Po godz. 9:30 MPK zamieściło nowe informacje ws. awarii. "MPK wspólnie z Zarządem Dróg Miasta Krakowa podjęło decyzję o skierowaniu autobusów zastępczych za tramwaje przez most Grunwaldzki (po wspólnym pasie tramwajowo-autobusowym). W związku z tym od teraz autobusy zastępcze kursują następująco: z pętli Czerwone Maki przez ul. Kapelanka i most Grunwaldzki do skrzyżowania ul. Stradom i Dietla (będą obsługiwać przystanek Stradom w kierunku mostu Grunwaldzkiego) oraz z pętli Czerwone Maki do Łagiewniki" - przekazano w komunikacie.

Przeprosiny władz

Za utrudnienia przeprosił prezydent Krakowa Aleksander Miszalski.

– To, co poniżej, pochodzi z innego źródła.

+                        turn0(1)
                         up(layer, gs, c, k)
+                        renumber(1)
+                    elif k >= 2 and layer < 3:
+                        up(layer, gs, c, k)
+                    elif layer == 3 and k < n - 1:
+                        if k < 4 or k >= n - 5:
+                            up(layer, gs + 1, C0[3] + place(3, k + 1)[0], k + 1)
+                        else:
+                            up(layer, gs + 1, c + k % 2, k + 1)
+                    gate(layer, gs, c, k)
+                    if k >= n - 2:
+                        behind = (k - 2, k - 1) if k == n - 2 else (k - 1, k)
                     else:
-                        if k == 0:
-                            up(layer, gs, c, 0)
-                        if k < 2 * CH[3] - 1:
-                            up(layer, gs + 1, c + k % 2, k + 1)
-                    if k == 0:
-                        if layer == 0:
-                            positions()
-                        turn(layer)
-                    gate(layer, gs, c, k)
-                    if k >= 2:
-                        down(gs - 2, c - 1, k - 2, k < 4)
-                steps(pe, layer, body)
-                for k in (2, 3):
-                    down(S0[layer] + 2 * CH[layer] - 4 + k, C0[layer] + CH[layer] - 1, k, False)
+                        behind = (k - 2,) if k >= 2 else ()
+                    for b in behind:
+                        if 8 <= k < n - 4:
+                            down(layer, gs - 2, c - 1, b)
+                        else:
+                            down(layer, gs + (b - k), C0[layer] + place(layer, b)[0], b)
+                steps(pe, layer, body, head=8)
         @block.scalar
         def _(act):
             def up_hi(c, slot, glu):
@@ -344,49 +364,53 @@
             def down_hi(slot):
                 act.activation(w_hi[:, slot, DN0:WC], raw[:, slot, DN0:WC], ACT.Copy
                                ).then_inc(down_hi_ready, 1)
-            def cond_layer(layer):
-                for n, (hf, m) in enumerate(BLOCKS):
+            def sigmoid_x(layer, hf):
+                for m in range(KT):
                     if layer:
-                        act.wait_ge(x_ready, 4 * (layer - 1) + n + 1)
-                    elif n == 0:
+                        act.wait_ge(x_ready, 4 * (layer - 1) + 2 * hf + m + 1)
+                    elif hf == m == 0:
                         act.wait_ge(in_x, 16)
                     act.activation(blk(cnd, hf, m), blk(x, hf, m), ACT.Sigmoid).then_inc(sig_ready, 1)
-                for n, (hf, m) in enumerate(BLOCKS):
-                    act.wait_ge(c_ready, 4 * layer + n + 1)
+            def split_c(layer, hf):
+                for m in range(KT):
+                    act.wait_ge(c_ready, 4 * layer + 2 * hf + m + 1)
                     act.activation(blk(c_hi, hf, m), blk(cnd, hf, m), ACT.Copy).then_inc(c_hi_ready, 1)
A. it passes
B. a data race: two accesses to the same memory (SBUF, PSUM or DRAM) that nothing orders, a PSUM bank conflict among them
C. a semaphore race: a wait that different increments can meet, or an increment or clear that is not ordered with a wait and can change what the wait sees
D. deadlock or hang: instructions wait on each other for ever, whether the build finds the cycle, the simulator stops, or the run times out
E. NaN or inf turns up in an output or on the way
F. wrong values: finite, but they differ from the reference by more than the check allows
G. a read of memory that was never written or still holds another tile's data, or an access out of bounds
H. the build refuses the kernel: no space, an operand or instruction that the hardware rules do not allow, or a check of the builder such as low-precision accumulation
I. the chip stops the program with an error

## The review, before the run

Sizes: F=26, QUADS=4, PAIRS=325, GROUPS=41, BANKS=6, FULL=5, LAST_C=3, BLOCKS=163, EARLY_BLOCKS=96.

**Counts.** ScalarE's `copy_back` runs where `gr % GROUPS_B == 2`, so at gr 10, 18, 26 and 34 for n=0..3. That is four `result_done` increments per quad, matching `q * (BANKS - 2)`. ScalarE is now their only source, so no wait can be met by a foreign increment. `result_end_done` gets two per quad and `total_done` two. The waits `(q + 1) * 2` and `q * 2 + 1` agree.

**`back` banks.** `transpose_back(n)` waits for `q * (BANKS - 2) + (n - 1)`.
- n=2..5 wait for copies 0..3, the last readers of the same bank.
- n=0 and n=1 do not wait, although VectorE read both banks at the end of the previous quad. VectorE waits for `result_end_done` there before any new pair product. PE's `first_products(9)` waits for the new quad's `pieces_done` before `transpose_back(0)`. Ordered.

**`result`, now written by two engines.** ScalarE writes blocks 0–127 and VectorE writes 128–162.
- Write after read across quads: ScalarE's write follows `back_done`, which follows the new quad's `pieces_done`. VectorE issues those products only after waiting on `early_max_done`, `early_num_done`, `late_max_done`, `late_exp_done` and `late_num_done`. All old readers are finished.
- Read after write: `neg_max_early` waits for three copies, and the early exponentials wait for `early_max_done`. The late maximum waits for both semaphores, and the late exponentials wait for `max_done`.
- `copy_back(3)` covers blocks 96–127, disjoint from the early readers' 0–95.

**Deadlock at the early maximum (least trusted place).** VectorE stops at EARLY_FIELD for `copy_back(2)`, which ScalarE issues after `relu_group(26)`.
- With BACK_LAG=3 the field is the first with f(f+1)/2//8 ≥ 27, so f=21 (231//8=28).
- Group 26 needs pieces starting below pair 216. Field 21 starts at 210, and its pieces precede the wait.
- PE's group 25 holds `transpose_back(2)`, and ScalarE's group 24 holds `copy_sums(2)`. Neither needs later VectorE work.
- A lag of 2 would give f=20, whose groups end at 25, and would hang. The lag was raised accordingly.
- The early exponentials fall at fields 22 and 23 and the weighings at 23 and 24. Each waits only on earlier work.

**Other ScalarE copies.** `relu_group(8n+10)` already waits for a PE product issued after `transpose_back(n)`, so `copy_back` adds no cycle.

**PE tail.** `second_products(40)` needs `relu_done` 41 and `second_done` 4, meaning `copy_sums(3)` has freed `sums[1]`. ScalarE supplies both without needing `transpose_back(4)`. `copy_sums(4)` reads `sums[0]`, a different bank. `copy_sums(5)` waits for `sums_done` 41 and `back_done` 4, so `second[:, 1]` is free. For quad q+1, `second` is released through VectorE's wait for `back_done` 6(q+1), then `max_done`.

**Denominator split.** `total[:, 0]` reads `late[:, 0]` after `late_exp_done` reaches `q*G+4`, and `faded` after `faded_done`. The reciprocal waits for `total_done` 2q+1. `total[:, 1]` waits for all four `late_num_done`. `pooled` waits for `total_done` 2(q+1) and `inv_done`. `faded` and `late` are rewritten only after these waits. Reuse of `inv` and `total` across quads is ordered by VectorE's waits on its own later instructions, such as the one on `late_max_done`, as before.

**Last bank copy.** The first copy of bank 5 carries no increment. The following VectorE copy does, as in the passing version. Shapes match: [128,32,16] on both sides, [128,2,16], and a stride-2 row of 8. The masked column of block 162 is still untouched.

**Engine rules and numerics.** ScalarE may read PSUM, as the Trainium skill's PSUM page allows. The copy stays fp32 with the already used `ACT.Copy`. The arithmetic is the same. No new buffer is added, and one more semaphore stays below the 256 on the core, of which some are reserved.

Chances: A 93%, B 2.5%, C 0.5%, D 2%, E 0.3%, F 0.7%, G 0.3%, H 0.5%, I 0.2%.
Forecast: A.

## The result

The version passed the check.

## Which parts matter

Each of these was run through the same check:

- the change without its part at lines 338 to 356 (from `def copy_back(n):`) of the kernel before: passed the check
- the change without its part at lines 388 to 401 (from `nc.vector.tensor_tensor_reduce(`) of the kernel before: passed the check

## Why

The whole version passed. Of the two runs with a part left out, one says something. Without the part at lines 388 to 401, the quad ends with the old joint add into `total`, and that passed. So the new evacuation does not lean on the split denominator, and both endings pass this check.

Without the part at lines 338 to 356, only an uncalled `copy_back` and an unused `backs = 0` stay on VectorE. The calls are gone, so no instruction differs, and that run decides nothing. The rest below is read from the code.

"Wiem, że utrudnienia są dla wielu z Was problemem, dlatego nieustannie pracujemy, by jak najszybciej je usunąć i przywrócić ruch tramwajowy przez Czerwone Maki. Przepraszam Was za wszystkie opóźnienia i dziękuję za Waszą wyrozumiałość" - napisał Miszalski w piątek w serwisach społecznościowych.

Co jest przyczyną awarii?

Jak informuje Urząd Miasta Krakowa, od czwartku "na podstacji zasilającej sieć trakcyjną występują zwarcia oraz samoczynne załączanie się zabezpieczeń elektrycznych". Przyczyny awarii ustalały służby techniczne.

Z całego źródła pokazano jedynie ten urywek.